The following sequence show the first pass through the array:

 8  4 23 42 16 15   <- swap
-- --
 4  8 23 42 16 15  
   -- -- 
 4  8 23 42 16 15  
      -- --
 4  8 23 42 16 15   <- swap
         -- --
 4  8 23 16 42 15   <- swap
            -- --
 4  8 23 16 15 42

After the first pass, notice that the largest element, 42, "bubbles" up through the list until it reaches the maximum position. We can now make the second pass, but we can exclude the last item, since it is already in place.

 4  8 23 16 15 42  
-- --
 4  8 23 16 15 42  
   -- -- 
 4  8 23 16 15 42   <- swap
      -- --
 4  8 16 23 15 42   <- swap
         -- --
 4  8 16 15 23 42   
         -- --

After the second pass, the second largest element, 23, is in its position. So we can exclude this item in the subsequent pass.

The rest of the passes operates similarly. In the $i$ -th pass, we scan through array item 0 to $n-i$ , swapping any adjacent element that is out of order, until $i = n - 1$ , in which case we only have two elements, we swap them if we are out of order, and we are done!

The code for bubble sort can be written as follows:

void bubble_pass(long last, long a[]) 
{
  for (long i = 0; i < last; i += 1) {
    if (a[i] > a[i+1]) {
      swap(a, i, i+1);
    }
  }
}

void bubble_sort(long n, long a[n]) {
  for (long last = n - 1; last > 0; last -= 1) {
    bubble_pass(last, a);
  }
}

How many steps does it take to bubble-sort an array of $n$ elements? Since the $i$ -th pass scans through $n-i$ elements, and there are a $n$ passes in total, the analysis is similar to the one we did for the algorithm to compute the Kendall-tau distance -- bubble sort takes $O(n^2)$ steps.

Insertion Sort

The next sorting algorithm we are going to discuss is insertion sort. This is another classic algorithm, that could perform better than bubble sort in some scenario. The idea of insertion sort is simple: we partition the input list into two, a sorted partition, and an unsorted partition. Then we repeatedly take the first element from the unsorted partition, find its rightful place in the sorted partition, and insert it into place. We start with a sorted partition of one element, and we end if the sorted partition contains all the elements.

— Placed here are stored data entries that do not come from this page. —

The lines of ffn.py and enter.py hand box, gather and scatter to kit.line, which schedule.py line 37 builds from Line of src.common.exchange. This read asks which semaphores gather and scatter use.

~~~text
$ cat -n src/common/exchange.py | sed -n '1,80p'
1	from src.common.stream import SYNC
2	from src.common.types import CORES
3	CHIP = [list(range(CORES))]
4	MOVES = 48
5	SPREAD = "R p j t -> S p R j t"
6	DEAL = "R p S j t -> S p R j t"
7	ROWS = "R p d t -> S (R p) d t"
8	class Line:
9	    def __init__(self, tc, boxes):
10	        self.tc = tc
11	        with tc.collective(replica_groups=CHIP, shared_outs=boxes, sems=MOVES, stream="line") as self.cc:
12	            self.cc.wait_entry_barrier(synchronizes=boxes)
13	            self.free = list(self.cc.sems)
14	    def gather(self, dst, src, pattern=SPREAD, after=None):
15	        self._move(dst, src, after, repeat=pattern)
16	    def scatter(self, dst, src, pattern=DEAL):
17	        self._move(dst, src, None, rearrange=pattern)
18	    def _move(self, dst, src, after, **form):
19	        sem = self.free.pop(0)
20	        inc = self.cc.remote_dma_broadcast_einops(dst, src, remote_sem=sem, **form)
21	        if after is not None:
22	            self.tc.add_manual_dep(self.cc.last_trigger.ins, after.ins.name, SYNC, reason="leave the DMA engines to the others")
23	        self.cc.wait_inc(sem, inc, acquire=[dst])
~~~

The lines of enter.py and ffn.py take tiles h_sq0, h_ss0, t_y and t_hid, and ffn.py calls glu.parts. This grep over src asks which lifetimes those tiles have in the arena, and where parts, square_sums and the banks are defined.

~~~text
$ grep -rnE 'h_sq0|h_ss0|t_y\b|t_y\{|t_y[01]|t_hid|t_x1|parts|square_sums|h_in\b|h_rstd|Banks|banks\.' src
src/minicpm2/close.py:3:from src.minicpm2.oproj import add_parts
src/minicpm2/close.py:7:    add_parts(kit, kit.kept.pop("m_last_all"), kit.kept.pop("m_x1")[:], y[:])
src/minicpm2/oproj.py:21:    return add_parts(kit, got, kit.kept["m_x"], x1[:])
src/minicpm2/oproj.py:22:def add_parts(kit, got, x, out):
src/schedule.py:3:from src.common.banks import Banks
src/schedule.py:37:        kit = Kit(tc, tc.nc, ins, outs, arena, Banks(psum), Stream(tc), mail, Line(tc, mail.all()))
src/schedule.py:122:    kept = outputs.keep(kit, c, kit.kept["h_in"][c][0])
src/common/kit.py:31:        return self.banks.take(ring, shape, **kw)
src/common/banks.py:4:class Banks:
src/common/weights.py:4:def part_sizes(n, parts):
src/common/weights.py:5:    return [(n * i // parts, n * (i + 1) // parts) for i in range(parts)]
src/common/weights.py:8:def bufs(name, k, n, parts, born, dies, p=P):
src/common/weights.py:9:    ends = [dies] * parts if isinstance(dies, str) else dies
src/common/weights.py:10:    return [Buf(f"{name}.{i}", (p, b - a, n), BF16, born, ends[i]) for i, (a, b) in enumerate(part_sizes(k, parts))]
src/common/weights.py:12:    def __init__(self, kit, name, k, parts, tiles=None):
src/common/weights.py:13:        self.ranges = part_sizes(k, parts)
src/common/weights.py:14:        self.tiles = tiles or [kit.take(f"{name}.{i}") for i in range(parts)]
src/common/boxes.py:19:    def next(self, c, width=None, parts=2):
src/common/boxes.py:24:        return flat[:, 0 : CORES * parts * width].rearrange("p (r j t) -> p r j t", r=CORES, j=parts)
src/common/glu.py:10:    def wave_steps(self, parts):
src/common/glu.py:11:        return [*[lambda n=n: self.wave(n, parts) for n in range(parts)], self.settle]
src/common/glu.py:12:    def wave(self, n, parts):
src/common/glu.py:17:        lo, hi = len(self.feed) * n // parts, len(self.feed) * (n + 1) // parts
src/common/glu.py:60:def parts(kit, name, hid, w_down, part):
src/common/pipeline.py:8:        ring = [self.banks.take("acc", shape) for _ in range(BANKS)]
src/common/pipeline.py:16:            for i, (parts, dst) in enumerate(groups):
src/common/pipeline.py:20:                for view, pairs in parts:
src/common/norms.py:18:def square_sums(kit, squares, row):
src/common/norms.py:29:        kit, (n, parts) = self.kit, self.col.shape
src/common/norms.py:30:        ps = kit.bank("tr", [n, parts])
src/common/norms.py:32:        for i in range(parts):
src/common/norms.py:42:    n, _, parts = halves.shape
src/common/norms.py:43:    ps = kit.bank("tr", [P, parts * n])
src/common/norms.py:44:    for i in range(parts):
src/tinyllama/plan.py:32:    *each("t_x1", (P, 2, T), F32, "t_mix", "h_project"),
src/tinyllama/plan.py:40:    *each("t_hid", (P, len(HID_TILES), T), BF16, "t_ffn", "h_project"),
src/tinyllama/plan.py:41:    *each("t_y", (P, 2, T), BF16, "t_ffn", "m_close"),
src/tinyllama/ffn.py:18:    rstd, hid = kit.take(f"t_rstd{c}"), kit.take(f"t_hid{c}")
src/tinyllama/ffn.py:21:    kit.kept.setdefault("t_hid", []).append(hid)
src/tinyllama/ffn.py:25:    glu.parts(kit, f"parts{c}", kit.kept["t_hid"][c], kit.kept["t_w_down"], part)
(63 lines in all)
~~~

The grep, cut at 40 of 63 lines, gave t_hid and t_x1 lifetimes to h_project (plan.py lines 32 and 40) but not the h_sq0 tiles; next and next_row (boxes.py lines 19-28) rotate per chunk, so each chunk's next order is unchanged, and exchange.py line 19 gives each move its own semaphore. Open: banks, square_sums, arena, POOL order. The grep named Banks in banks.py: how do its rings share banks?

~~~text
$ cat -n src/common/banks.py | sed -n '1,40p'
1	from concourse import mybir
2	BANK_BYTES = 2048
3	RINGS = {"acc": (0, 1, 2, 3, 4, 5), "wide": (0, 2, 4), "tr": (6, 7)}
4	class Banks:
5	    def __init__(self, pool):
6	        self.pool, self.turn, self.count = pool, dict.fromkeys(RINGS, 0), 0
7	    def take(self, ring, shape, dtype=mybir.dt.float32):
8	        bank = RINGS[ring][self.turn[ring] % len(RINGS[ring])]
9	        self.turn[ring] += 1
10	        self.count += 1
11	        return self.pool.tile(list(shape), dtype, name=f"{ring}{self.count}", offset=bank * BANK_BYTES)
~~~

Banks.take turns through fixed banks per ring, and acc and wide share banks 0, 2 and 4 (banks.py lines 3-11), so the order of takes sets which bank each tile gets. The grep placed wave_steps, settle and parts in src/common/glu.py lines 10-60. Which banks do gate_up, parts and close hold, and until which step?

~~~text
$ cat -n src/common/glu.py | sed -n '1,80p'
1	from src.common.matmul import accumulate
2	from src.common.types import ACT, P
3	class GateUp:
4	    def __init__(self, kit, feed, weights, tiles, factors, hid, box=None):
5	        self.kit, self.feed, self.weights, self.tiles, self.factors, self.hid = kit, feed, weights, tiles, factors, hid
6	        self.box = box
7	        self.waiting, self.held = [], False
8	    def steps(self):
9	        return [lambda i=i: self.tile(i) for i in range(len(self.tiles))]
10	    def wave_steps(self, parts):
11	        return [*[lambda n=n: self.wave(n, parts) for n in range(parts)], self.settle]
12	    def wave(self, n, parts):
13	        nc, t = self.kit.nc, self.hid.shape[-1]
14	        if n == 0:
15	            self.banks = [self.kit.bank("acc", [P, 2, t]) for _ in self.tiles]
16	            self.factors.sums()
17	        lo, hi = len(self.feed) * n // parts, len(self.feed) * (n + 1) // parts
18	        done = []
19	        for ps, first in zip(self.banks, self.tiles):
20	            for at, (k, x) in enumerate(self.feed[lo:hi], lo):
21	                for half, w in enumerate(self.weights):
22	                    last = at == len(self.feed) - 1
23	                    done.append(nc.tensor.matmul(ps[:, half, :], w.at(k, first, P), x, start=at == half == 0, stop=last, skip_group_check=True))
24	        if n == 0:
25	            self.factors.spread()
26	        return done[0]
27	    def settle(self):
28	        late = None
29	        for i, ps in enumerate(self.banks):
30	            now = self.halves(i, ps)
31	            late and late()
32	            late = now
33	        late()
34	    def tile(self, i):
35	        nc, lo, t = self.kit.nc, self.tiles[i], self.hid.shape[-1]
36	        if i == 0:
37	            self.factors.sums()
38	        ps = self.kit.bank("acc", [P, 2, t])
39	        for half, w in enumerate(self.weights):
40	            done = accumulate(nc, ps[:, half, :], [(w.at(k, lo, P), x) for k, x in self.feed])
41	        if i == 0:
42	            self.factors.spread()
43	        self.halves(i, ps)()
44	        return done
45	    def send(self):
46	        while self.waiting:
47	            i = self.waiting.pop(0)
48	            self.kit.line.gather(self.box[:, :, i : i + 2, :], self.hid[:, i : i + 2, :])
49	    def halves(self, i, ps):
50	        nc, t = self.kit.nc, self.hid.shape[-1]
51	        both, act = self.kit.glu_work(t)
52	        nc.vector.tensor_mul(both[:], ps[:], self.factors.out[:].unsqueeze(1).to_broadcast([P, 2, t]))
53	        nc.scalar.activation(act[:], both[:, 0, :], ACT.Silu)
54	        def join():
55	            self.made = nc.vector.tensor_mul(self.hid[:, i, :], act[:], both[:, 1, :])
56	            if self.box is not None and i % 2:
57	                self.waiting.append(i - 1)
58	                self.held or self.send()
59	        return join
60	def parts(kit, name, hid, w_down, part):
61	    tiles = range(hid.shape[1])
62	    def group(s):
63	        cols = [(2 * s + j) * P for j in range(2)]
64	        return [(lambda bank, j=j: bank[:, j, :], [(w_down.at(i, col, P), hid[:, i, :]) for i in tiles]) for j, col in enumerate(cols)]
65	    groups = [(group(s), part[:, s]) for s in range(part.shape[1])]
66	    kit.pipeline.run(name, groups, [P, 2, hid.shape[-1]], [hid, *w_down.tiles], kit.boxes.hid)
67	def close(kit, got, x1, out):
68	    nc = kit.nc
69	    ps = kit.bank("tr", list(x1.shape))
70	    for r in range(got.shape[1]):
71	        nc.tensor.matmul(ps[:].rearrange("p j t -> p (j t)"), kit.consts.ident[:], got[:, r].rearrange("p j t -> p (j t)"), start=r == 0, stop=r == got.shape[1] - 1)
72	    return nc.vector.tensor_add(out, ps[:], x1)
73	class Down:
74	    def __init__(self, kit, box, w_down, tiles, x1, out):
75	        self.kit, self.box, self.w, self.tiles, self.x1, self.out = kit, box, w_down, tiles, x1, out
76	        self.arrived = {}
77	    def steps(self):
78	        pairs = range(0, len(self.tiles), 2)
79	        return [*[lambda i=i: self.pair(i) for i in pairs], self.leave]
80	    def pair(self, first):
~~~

Take 8 4 23 42 16 15 as an example. I will use | to partition the array into a left sorted partition, and a right, unsorted, partition.

8 | 4 23 42 16 15

We pick the first element on the unsorted partition, 4, and insert it into the sorted partition. This involves shifting the elements in the sorted partition to the right until we find the rightful place for 4. After this step, the sorted partition grows by 1 and the unsorted partition shrinks by 1.

4 8 | 23 42 16 15

In the next round, we take 23, and finds its rightful place. It turns out 23 is already in its correct place.

4 8 23 | 42 16 15

In the next step, 42 is also in its correct place.

4 8 23 42 | 16 15

16 is next element, and we insert it between 8 and 23.

4 8 16 23 42 | 15

Finally we insert 15 and we are done, as there is no more element in the unsorted partition.

4 8 15 16 23 42

The code for insertion sort can be written as follows:

void insert(long a[], long curr)
{
  long i = curr - 1;
  long temp = a[curr];
  while (temp < a[i] && i >= 0) {
    a[i+1] = a[i];
    i -= 1;
  }
  a[i+1] = temp;
}

void insertion_sort(long n, long a[n]) {
  for (long curr = 1; curr < n; curr += 1) {
    insert(a, curr);
  }
}

Animation

Animations for various sorting algorithms, including some which you will learn in CS2040C, are available online on VisuAlgo

Problem Set 24

Problem 24.1

In the implementation of bubble sort above, we always make $n-1$ passes through the array. It is, however, possible to stop the whole sorting procedure, when a pass through the array does not lead to any swapping. Modify the code above to achieve this optimization.

Problem 24.2

a) Suppose the input list to insertion sort is already sorted. What is the running time of insertion sort? b) Suppose the input list to insertion sort is inversely sorted. What is the running time of insertion sort?

Problem 24.3

What is the loop invariant for the loop in the function insert?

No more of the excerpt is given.